On Monday the Tokyo Price Index hit its highest level since 1990, having already gained 14% this year, while the Nikkei 225 has seen a 20% boost in the same period.

It’s an exciting time for investors as the country’s stock market has seen a thirty-year slump that it’s only recently emerged from. The 1980s global stock market crash led to a prolonged period of deflation in Japan, with its aging population leading to higher spends on healthcare and a reduced workforce. In short, Japan’s stock market and economy has been stuck for a while.

So why is it picking up now? It’s been the perfect storm for the Japanese stock market, which has seen a weakening Japanese yen against inflation hitting a four-decade high. Japan also recently introduced new corporate governance rules, which were aimed at boosting shareholder returns, which has made the market more attractive. News of the US debt-ceiling crisis reaching an agreement led to the fresh highs seen on Monday.

Will the stock market rally last?

By all accounts, there’s no reason for the rally to slow down anytime soon — especially as more investors pile in to catch the upside.

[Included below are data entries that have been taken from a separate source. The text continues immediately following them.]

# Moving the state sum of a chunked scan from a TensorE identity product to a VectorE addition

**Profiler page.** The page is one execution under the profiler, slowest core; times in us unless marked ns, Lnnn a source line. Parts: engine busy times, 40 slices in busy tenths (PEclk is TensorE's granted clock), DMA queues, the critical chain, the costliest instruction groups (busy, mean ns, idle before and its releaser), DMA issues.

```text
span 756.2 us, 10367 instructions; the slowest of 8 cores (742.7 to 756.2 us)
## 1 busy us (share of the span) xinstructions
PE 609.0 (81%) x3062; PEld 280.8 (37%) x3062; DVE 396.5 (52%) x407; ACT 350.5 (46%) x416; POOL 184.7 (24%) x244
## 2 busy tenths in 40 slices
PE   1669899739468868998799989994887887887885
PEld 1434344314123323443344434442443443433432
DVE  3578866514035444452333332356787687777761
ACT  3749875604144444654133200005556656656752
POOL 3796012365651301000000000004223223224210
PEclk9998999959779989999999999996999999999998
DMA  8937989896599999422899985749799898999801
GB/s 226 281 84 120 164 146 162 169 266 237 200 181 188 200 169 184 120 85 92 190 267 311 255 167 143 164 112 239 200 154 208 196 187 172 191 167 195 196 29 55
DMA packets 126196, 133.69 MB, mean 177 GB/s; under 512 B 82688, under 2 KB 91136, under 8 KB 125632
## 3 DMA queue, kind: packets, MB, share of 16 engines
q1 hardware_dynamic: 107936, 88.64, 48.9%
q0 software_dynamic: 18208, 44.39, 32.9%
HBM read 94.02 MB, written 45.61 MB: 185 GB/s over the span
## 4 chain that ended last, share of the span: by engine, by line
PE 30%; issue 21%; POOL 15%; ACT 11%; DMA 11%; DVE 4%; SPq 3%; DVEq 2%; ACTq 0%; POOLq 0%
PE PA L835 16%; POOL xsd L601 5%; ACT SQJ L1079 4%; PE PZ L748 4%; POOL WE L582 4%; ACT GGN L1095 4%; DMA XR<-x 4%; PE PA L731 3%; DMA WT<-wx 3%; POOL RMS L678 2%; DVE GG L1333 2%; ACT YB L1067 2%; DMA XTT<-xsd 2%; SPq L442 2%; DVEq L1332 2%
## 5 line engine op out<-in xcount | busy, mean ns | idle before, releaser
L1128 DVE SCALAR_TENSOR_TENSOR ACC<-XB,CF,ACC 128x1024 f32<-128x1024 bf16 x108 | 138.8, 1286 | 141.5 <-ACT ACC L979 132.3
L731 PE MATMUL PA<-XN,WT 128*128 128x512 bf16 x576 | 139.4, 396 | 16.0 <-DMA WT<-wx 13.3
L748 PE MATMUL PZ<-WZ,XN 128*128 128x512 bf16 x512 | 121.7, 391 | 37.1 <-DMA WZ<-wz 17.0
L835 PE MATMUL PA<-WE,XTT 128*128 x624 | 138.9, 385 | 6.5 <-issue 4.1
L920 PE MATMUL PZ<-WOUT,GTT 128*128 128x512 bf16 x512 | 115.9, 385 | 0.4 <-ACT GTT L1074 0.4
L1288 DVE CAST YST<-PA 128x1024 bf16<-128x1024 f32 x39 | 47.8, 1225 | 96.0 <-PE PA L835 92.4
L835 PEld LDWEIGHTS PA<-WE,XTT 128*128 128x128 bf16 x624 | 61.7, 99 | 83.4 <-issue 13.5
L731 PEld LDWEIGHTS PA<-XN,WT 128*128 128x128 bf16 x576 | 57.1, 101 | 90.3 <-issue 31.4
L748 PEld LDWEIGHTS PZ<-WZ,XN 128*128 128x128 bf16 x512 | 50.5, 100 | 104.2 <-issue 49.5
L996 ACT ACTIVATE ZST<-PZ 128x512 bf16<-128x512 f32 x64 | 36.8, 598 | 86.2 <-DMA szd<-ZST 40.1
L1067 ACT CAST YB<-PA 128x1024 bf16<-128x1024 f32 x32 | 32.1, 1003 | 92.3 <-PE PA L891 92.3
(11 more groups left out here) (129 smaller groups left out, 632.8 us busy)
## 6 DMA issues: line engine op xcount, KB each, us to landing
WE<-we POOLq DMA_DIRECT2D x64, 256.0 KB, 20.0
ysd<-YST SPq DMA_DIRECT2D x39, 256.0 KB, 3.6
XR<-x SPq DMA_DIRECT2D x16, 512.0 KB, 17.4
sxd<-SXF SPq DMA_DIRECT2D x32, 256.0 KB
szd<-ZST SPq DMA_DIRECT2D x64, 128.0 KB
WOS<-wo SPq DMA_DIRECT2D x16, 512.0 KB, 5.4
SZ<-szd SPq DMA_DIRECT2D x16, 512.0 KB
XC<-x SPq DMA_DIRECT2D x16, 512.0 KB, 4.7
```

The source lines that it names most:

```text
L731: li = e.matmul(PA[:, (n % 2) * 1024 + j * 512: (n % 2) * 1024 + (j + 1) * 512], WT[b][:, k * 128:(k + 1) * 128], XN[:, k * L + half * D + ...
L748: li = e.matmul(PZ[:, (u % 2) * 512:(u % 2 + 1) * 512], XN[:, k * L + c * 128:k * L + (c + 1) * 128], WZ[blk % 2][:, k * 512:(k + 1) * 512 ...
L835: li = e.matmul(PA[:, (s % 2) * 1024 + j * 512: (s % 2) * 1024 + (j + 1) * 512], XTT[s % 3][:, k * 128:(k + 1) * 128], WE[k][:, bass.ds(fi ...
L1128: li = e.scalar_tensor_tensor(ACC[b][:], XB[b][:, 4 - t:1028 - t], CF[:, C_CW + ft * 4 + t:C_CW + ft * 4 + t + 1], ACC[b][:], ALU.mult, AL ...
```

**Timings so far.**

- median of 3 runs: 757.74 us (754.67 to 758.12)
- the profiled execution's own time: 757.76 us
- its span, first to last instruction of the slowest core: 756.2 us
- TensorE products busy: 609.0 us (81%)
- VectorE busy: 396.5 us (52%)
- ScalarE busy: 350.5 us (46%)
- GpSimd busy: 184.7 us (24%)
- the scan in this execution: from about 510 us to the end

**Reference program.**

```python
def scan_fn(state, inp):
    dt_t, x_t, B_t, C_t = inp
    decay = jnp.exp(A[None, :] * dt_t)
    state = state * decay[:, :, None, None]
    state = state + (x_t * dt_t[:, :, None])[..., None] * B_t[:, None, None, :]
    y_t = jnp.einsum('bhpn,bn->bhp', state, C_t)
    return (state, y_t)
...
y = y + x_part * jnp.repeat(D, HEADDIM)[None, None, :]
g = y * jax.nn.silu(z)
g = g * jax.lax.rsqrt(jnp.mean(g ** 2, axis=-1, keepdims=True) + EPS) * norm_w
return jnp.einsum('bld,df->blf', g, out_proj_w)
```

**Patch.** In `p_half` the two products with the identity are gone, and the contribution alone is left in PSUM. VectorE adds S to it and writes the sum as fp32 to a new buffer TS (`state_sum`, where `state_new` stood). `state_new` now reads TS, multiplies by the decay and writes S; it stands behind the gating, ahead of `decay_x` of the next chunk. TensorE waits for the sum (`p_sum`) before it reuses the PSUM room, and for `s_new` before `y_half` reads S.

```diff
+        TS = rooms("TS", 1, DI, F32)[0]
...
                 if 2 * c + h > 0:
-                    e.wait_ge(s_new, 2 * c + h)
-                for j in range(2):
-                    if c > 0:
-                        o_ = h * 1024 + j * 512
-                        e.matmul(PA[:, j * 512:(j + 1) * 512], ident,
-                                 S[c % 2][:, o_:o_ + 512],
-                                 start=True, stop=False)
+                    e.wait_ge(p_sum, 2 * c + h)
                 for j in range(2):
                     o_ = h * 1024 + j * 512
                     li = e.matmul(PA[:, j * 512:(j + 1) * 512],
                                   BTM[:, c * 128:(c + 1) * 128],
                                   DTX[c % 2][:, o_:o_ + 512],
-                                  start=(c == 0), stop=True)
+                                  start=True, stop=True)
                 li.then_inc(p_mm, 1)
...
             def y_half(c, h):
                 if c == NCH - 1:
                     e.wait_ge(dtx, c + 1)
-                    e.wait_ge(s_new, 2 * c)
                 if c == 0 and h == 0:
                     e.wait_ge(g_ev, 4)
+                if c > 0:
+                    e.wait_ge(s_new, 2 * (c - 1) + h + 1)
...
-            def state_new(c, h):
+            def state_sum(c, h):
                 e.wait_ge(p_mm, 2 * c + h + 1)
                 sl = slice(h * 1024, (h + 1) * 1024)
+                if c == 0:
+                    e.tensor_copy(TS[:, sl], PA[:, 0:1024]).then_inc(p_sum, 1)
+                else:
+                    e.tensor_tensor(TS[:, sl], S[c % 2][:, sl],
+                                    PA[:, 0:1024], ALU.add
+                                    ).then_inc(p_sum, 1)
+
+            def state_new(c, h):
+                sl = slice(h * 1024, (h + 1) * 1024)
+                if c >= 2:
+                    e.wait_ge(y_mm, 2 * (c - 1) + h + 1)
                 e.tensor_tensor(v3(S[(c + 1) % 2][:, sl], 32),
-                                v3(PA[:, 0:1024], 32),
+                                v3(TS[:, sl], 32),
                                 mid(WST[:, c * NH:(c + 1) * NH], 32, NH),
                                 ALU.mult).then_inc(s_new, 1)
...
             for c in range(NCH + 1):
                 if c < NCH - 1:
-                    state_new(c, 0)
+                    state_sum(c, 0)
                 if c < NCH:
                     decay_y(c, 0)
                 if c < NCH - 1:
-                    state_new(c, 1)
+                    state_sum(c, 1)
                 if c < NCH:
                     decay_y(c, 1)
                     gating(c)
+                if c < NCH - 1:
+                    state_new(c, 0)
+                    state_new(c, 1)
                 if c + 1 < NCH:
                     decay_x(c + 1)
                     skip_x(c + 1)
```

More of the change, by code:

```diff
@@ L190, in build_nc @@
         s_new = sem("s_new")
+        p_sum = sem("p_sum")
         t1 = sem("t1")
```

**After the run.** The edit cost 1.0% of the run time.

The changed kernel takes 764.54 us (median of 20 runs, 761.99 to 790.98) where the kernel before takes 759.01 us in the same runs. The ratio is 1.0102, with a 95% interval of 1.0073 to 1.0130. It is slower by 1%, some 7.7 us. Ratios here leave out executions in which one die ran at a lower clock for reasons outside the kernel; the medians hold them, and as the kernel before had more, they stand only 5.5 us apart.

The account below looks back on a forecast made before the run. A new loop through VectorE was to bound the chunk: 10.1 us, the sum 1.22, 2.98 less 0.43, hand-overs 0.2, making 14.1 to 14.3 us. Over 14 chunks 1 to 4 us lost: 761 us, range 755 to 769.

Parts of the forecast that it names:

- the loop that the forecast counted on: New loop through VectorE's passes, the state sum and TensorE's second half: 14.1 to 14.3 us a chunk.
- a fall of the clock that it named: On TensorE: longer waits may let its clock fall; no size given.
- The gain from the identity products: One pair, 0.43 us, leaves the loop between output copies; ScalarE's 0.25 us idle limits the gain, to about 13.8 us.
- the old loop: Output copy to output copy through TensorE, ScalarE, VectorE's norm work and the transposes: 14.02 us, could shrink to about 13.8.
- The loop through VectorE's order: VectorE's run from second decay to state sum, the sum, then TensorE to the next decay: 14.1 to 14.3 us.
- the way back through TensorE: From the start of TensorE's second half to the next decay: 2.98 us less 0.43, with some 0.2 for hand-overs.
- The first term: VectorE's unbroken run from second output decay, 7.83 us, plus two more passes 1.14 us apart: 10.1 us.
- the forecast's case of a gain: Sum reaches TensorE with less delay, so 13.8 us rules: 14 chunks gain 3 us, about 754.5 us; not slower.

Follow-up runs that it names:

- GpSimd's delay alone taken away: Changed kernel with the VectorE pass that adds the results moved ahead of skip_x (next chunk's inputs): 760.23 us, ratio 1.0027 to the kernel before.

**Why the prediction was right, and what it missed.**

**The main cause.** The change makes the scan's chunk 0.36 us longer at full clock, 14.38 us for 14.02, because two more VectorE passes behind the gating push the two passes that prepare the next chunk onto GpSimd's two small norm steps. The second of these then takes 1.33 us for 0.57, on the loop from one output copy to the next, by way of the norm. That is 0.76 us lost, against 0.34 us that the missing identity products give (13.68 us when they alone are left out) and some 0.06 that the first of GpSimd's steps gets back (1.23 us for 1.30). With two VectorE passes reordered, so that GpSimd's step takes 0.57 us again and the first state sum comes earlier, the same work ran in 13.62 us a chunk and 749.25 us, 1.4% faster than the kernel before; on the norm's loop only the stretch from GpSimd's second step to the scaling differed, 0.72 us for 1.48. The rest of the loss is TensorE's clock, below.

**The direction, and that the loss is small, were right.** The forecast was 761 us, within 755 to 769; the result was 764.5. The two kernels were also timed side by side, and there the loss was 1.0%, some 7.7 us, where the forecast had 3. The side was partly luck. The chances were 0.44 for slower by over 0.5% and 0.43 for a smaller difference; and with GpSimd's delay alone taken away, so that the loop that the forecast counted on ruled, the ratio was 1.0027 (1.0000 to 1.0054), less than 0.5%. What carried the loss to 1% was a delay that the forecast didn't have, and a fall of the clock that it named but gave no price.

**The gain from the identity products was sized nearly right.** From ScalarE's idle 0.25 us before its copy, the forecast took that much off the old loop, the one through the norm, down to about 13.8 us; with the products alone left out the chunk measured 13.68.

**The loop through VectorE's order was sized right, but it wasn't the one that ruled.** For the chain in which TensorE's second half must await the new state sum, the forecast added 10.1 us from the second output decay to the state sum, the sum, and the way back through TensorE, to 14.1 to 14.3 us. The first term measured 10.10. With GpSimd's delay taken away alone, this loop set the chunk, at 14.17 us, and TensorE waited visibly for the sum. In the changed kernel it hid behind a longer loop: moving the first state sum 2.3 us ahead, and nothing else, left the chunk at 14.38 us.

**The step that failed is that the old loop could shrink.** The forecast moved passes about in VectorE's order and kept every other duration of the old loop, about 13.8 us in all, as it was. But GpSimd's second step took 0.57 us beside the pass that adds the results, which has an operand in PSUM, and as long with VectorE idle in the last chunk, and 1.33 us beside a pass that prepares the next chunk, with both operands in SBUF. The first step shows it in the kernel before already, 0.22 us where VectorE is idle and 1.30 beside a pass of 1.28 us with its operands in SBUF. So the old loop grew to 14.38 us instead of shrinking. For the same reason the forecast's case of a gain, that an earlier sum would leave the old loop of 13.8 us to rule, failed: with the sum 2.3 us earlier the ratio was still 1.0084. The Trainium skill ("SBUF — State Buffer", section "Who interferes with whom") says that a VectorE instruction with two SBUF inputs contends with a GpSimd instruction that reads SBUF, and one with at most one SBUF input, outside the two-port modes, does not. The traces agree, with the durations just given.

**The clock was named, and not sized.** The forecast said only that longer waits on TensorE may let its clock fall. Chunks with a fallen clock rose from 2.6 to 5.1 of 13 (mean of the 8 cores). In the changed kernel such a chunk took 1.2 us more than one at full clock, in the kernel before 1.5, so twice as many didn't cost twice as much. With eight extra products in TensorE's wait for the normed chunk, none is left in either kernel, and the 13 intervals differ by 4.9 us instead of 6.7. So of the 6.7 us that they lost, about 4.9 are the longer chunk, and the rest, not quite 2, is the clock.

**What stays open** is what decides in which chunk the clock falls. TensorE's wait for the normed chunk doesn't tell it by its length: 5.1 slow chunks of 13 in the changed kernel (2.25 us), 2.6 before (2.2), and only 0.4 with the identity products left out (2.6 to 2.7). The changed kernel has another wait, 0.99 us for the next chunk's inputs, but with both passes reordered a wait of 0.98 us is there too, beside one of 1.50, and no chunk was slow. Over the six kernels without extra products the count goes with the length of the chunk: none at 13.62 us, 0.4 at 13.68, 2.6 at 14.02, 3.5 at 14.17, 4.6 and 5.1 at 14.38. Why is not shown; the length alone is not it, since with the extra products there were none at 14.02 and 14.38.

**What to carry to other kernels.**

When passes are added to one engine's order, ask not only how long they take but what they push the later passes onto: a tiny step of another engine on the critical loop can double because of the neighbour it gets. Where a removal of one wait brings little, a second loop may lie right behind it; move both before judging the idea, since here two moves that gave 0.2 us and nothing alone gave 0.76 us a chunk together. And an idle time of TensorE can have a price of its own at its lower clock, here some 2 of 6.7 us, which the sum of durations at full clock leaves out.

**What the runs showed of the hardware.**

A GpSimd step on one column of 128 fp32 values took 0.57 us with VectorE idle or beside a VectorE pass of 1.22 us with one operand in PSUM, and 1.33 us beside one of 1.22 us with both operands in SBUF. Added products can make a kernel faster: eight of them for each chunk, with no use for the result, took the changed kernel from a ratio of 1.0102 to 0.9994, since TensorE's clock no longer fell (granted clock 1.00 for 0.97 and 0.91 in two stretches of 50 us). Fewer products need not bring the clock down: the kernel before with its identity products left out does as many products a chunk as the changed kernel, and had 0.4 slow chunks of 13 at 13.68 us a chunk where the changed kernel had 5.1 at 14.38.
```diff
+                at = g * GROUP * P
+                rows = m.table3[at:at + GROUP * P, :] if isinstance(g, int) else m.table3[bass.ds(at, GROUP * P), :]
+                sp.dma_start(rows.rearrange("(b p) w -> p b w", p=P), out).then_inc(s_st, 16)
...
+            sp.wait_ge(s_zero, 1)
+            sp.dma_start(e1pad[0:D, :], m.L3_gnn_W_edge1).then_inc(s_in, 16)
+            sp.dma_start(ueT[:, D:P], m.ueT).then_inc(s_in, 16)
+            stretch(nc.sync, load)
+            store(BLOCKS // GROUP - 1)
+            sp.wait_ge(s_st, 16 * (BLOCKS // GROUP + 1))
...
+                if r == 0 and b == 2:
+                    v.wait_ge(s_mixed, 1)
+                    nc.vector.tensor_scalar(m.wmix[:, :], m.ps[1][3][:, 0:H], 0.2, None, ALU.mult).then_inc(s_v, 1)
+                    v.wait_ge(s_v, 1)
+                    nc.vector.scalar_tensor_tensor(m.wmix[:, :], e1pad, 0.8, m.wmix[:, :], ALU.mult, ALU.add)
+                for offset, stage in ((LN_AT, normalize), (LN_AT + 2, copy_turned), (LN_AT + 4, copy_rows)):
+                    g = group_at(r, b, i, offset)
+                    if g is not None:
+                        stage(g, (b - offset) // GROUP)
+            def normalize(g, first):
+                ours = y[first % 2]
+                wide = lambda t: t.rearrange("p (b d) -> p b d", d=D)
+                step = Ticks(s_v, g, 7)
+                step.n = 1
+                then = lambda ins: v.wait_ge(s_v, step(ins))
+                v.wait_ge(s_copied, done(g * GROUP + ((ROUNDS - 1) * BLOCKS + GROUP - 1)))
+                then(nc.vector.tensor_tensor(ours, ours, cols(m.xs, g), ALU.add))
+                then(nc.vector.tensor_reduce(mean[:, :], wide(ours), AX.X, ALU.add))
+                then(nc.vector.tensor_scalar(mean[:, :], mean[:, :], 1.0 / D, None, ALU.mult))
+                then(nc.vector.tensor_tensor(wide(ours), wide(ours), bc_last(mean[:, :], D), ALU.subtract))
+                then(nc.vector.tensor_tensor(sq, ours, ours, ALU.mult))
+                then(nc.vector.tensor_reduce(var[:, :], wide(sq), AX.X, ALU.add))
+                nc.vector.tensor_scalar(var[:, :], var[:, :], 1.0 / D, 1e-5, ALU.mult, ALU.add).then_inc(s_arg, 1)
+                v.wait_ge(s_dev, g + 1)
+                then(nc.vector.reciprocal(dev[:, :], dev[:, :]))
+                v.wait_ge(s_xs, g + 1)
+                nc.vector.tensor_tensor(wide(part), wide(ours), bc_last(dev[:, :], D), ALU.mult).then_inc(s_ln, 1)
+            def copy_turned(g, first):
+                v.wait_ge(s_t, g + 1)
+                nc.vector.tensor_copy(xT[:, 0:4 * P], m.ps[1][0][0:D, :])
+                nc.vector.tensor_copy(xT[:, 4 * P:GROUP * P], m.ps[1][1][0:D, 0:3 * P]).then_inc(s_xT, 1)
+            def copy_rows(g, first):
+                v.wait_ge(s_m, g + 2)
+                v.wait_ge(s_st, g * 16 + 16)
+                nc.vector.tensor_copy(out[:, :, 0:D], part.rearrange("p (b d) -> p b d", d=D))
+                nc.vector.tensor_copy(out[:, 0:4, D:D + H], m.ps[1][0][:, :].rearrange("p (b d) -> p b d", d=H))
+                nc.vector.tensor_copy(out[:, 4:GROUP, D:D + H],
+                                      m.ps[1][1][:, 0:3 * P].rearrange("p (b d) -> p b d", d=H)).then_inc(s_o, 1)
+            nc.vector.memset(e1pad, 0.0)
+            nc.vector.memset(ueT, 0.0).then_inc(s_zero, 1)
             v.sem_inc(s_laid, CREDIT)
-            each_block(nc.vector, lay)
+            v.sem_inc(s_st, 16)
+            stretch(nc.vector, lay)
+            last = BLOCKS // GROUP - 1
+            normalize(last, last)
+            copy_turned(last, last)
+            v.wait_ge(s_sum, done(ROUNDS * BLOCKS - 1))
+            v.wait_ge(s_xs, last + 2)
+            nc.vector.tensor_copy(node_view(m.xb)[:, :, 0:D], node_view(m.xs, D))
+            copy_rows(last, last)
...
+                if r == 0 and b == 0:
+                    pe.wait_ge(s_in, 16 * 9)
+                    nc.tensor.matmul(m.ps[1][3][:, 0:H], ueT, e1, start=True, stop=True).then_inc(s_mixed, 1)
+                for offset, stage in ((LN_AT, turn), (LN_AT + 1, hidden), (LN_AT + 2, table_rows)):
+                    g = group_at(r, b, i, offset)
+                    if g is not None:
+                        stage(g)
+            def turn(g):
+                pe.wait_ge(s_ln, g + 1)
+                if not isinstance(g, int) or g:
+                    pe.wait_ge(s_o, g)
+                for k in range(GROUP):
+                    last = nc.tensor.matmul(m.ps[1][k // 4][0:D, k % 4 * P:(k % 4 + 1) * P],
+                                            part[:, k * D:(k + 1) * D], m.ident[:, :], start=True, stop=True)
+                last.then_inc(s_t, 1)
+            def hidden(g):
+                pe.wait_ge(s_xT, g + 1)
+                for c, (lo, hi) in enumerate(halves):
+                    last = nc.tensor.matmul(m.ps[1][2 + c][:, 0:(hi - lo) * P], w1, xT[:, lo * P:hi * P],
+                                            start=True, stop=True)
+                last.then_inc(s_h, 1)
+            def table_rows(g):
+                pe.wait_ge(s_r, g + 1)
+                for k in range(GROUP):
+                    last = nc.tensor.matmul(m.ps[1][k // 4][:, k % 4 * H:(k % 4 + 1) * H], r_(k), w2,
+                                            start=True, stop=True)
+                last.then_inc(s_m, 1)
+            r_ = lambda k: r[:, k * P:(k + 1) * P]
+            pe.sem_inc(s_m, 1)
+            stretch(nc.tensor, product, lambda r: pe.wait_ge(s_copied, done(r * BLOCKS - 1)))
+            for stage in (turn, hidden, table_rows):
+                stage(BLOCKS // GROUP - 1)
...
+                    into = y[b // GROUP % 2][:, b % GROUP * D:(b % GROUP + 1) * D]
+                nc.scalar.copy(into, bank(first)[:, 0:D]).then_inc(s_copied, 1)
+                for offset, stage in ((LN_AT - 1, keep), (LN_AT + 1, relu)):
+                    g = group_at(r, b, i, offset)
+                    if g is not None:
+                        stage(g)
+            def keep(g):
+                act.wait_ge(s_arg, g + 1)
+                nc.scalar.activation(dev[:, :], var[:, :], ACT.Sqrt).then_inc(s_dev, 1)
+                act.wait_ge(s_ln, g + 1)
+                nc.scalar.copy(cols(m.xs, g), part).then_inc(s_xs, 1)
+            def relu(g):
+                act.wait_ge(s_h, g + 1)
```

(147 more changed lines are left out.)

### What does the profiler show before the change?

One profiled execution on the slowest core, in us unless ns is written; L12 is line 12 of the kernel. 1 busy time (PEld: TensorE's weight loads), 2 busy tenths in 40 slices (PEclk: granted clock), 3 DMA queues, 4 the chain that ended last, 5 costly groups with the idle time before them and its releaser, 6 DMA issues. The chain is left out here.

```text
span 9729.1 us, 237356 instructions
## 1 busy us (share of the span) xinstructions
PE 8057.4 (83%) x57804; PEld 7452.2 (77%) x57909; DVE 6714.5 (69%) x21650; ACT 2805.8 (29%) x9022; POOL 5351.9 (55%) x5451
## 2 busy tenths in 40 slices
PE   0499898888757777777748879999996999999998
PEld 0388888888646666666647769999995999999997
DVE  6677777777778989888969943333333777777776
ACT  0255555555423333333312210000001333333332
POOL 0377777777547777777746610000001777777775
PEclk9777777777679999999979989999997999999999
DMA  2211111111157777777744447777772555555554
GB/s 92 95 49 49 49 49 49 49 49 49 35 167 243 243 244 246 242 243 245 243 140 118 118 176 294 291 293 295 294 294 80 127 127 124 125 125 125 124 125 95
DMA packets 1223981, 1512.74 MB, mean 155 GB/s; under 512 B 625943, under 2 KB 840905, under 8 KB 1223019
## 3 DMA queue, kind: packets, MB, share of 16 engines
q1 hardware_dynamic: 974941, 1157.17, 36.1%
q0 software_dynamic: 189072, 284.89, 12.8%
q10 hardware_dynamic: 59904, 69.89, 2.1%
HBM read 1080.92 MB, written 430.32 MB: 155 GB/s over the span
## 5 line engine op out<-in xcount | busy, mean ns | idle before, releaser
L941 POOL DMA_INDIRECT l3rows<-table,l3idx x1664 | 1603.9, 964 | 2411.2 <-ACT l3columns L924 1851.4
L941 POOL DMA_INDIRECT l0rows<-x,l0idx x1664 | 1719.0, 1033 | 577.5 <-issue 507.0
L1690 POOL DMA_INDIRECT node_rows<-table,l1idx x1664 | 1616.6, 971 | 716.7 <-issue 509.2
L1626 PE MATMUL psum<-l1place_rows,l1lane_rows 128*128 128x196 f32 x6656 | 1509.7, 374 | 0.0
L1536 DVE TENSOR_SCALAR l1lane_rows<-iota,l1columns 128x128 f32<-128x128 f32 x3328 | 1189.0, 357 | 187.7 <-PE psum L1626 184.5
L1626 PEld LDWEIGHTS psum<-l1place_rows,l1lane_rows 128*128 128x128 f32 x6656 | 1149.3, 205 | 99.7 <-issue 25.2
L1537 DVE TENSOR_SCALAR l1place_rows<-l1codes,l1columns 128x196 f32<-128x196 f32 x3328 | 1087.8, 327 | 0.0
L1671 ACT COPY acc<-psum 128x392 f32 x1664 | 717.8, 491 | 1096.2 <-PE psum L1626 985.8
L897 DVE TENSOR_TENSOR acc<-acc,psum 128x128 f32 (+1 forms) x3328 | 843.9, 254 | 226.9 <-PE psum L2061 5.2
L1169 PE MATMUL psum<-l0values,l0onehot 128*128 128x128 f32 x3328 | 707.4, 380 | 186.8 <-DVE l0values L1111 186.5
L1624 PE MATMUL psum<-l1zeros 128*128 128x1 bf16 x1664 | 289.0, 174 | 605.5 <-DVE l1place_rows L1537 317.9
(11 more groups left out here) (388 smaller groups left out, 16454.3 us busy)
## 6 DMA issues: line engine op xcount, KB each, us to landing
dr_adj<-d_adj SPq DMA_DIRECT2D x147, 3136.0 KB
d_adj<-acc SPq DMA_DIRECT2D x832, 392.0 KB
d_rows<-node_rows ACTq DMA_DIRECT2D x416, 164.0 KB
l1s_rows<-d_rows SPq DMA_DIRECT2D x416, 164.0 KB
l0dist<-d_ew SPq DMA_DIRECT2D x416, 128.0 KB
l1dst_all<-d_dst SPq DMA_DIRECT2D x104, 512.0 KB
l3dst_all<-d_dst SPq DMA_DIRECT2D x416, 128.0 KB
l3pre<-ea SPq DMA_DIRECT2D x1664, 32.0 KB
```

The Bank of America has the Topix pegged for a 7% lift by the end of the year and for the Nikkei to climb another 4%. Meanwhile, Goldman Sachs has predicted the Topix will gain a further 3% in the next year.

The Japanese stock market rally is a great example of why you should diversify your investments across different markets. Having exposure to a wide range of global markets, industries and assets means you can not only protect against falls but also benefit from unexpected gains, like the Japanese market has seen. (Plus, you can use AI to help you work out when the upside might be.)

The bottom line

The Japanese stock market is finally seeing the light after some heavy stagnation and investors are keen to see further returns from this newly emerging market. It’s possible the Topix and Nikkei could reach the heady highs of the late 1980s and early 1990s once more, so doing some research on the best investments (or letting AI do it for you) could generate some nice returns.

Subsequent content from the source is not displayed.